A diferença de propósito e de encaminhamento do tema e das personagens explica a separação entre os dois grupos de histórias e indica os rumos que essa modalidade de narrativa assumirá doravante. Seu traço mais marcante aponta para uma oposição entre o real e a fantasia, corporificada a última pelo imaginário infantil, povoado pelos desejos insatisfeitos a que cabe dar forma e solução por meio da atividade ficcional. Esta, por sua vez, prefere em geral o tema da viagem, remontando ao modelo épico sempre tão eficaz, por isso presente também nas obras de Antônio Barata, O livro dos piratas (1940), e Max Yantok, O pequeno

comandante (1933), que, desde o título, dão conta dos eventos emocionantes

propiciados pela vida marítima. E, como no caso da epopéia clássica, cria as condições de sua continuidade, renovando os motivos que deflagraram a aventura e optando, de certo modo, por uma rotatividade narrativa. É-lhe permitido, entretanto, resolver os problemas que estimularam a fantasia e, por decorrência, a ação aventureira; nesse caso, acaba legitimando a vida doméstica, tolerável agora em virtude da pacificação interior do protagonista principal.
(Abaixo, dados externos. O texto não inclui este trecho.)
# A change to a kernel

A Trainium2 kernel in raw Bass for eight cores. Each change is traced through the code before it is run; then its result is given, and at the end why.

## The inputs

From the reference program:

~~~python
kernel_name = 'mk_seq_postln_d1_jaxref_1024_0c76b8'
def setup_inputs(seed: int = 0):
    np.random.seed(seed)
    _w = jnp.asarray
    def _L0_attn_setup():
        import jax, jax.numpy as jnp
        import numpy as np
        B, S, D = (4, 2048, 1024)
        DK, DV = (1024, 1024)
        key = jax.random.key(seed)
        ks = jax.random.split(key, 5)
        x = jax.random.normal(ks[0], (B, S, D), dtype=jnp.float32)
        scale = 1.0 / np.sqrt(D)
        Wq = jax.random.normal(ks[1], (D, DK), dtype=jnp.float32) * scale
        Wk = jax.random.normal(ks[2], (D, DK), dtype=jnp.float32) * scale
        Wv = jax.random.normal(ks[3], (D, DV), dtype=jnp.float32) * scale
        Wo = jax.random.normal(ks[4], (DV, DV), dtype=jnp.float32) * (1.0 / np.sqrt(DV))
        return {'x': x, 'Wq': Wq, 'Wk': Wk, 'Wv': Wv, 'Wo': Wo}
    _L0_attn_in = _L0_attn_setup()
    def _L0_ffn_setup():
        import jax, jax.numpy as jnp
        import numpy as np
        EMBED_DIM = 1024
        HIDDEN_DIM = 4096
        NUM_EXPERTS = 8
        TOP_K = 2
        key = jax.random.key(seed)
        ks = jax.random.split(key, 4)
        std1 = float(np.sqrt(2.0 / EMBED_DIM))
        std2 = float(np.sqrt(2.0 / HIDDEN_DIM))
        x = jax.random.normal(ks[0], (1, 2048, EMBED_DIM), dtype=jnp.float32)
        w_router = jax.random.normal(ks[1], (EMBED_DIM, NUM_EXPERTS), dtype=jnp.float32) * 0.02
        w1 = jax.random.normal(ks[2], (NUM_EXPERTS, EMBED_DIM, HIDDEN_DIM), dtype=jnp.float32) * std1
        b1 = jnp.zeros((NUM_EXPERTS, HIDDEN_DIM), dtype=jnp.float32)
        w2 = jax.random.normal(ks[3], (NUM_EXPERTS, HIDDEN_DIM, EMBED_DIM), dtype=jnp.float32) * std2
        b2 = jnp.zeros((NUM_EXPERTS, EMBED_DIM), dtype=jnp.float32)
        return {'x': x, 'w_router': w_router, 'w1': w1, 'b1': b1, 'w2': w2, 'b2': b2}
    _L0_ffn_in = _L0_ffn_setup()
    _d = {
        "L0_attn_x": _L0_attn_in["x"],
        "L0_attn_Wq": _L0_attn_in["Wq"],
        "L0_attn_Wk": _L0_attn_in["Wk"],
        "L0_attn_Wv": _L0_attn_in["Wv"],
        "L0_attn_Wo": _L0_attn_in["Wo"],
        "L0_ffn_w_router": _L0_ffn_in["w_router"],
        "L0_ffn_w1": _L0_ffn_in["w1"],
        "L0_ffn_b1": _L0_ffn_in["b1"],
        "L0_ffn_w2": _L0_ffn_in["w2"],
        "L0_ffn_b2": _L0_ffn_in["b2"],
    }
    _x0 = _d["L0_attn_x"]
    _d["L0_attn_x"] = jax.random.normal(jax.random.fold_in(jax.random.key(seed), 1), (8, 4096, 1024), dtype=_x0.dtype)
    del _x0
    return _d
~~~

A literatura infantil brasileira, elaborando ficcionalmente seus modelos narrativos e heróis, funda um universo imaginário peculiar que se encaminha em duas direções principais. De um lado, reproduz e interpreta a sociedade nacional, avaliando o processo acelerado de modernização, nem sempre aceitando-o com facilidade, segundo se expressam narradores e personagens. Para tanto, circunscreve um espaço preferencial de representação — o ambiente rural — o qual passa a simbolizar as tendências e o destino que experimenta a nação, quando não significa, na direção contrária, a negação dos mesmos processos e a idealização de um passado sem conflitos. De outro lado, dá margem à manifestação do mundo infantil, que se aloja melhor na fantasia, e não na sociedade, opção que sugere uma resposta à marginalização a que o meio empurra a criança. De um modo ou de outro, enraíza-se uma tradição — a de proposição de um universo inventado, fruto sobretudo da imaginação, ainda quando esta tem um fundamento social e político. Esta tradição dá conta da faceta mais criativa da literatura para crianças no país, no período agora examinado.